Das Basanta Kumar, Paul Sanatan, Mandal Biswajit, Gogoi Pranab, Paul Liton, Saha Ajoy, Johnson Canciyal, Das Akankshya, Ray Archisman, Roy Shreya, Das Gupta Shubhadeep
ICAR-Central Inland Fisheries Research Institute, Barrackpore, Kolkata, 700120, West Bengal, India.
Environ Sci Pollut Res Int. 2025 Feb;32(8):4670-4689. doi: 10.1007/s11356-025-35999-z. Epub 2025 Jan 30.

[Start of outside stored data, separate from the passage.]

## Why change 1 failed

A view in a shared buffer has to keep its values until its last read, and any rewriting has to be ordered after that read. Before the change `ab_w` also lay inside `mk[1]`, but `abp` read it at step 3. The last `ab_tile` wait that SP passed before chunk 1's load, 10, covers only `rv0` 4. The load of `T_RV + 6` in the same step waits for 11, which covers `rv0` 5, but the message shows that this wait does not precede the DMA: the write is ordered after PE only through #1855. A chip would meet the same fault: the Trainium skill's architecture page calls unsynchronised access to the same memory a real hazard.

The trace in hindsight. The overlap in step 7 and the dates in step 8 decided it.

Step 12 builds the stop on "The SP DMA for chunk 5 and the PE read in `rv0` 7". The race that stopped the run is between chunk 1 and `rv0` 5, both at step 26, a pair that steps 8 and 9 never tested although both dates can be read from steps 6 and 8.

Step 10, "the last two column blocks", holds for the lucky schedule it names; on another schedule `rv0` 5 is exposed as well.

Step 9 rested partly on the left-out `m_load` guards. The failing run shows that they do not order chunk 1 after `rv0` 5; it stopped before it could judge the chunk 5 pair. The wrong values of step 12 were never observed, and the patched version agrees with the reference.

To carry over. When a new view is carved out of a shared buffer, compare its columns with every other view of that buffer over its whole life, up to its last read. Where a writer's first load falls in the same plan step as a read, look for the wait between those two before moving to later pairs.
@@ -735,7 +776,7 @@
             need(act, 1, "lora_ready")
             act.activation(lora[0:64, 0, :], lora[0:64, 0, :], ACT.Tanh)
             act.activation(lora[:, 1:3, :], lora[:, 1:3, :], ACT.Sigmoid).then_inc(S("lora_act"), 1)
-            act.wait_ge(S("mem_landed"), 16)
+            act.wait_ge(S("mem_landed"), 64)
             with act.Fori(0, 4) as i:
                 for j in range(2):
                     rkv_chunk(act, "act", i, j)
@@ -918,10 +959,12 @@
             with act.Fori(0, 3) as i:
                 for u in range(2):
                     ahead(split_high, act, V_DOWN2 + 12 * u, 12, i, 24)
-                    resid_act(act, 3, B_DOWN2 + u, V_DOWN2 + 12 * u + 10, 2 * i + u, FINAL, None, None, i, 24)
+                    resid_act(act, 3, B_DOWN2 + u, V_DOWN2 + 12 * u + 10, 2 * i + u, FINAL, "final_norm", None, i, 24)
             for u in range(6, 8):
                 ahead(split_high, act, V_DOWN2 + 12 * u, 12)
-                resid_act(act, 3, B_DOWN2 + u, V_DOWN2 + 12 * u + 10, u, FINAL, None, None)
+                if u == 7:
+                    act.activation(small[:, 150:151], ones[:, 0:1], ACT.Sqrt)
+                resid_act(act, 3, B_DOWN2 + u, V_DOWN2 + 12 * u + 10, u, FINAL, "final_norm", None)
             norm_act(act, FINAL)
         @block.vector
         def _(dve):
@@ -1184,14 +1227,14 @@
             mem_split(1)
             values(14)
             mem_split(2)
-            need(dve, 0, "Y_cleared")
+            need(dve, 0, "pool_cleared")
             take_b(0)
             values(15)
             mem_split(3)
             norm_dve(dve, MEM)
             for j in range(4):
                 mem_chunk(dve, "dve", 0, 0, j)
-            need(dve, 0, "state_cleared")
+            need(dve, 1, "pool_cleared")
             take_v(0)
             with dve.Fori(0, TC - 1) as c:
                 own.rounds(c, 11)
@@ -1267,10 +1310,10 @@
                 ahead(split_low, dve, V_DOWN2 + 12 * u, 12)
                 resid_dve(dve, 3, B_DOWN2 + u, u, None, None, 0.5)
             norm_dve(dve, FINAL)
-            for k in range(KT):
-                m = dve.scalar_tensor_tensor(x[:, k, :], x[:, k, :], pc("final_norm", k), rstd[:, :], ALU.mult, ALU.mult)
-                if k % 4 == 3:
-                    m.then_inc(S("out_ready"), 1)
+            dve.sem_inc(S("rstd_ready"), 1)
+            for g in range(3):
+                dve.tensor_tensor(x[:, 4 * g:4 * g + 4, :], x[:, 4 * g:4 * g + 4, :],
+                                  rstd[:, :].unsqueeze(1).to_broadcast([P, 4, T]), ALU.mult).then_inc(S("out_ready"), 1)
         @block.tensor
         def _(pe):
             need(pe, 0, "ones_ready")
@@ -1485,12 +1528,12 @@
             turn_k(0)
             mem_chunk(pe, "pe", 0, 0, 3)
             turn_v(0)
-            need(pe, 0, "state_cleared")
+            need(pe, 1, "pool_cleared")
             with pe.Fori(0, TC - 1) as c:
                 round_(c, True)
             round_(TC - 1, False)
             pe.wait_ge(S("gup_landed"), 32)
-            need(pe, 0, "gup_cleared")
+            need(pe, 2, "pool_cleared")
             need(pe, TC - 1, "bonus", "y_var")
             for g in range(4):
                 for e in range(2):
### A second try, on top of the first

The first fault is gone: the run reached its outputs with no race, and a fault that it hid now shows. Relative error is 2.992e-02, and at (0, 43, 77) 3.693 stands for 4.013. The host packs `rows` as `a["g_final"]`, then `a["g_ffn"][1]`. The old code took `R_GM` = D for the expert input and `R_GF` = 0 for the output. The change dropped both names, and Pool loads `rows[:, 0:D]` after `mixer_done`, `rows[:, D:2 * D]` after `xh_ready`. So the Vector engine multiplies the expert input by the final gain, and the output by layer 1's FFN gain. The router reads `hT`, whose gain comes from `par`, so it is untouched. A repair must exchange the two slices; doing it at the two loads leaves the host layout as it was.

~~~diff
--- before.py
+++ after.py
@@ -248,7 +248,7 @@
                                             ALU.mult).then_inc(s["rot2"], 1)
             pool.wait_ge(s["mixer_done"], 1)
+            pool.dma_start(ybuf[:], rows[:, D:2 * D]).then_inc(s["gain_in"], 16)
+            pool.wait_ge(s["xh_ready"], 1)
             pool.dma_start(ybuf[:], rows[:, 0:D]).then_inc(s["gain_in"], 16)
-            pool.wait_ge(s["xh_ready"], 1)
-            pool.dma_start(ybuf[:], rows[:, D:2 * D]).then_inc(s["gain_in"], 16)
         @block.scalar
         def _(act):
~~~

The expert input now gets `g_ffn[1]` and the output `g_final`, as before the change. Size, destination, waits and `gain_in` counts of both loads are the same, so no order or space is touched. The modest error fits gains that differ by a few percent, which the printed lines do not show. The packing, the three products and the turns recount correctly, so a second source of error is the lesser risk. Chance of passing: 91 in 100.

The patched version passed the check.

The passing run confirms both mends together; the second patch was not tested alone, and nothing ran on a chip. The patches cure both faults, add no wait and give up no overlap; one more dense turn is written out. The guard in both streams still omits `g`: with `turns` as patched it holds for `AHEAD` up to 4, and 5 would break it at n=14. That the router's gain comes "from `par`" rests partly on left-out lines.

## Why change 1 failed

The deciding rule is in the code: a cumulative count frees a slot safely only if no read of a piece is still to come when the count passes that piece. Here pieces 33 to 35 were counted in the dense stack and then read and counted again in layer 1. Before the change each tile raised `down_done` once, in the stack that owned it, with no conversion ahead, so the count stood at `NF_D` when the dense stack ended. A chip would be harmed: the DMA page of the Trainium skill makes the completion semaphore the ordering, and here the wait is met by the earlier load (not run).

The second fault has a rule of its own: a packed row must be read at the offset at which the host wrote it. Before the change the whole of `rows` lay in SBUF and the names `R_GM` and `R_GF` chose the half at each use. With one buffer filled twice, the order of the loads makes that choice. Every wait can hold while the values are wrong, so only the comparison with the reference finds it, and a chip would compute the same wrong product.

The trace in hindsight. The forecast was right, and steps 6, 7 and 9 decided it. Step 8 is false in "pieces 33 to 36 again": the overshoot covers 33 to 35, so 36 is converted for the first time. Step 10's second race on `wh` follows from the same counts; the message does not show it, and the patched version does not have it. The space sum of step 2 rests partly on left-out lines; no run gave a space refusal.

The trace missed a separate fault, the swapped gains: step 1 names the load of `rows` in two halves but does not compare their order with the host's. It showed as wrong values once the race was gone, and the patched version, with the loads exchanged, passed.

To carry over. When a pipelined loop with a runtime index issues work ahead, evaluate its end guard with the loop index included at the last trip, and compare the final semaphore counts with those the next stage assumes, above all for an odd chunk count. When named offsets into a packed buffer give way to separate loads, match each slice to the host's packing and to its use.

Nitrate, a highly reactive form of inorganic nitrogen, is commonly found in aquatic environments. Understanding the dynamics of nitrate-N concentration in rivers and its interactions with other water-quality parameters is crucial for effective freshwater ecosystem management. This study uses advanced machine learning models to analyse water quality parameters and predict nitrate-N concentrations in the lower stretch of the Ganga River from the observations of six annual periods (2017 to 2022). The parameters include water temperature, pH, specific conductivity (Sp_Con), dissolved oxygen (DO), nitrate-N, total phosphate (TP), turbidity, biochemical oxygen demand (BOD), silicate, total dissolved solids (TDS), and rainfall. The present study evaluated the predictive performance of five models-Multiple Polynomial Regression (MPR), Generalized Additive Models (GAMs), Decision Tree Regression, Random Forest (RF), and XGBoost (Extreme Gradient Boosting)-using RMSE, MAE, MAPE, NSE and R metrics. XGBoost emerged as the top performer, with an RMSE of 0.024, MAE of 0.018, MAPE of 51.805, NSE of 0.855 and R of 0.85, explaining 85% of the variance in nitrate-N concentrations. Random Forest also demonstrated strong predictive capability, with an RMSE of 0.028, MAE of 0.021, MAPE of 57.272, NSE of 0.804 and R of 0.80. MPR effectively modelled non-linear relationships, explaining 75% of the variance, while Decision Tree Regression and GAMs were less effective, with R values of 0.60 and 0.48, respectively. Variables (BOD, pH, Rainfall, water temperature, and total phosphate) were the best predictors of nitrate-N dynamics. Comparative analysis with previous studies confirmed the robustness of XGBoost and Random Forest in environmental data modelling. The findings highlight the importance of advanced machine learning models in accurately predicting water quality parameters and facilitating proactive management strategies.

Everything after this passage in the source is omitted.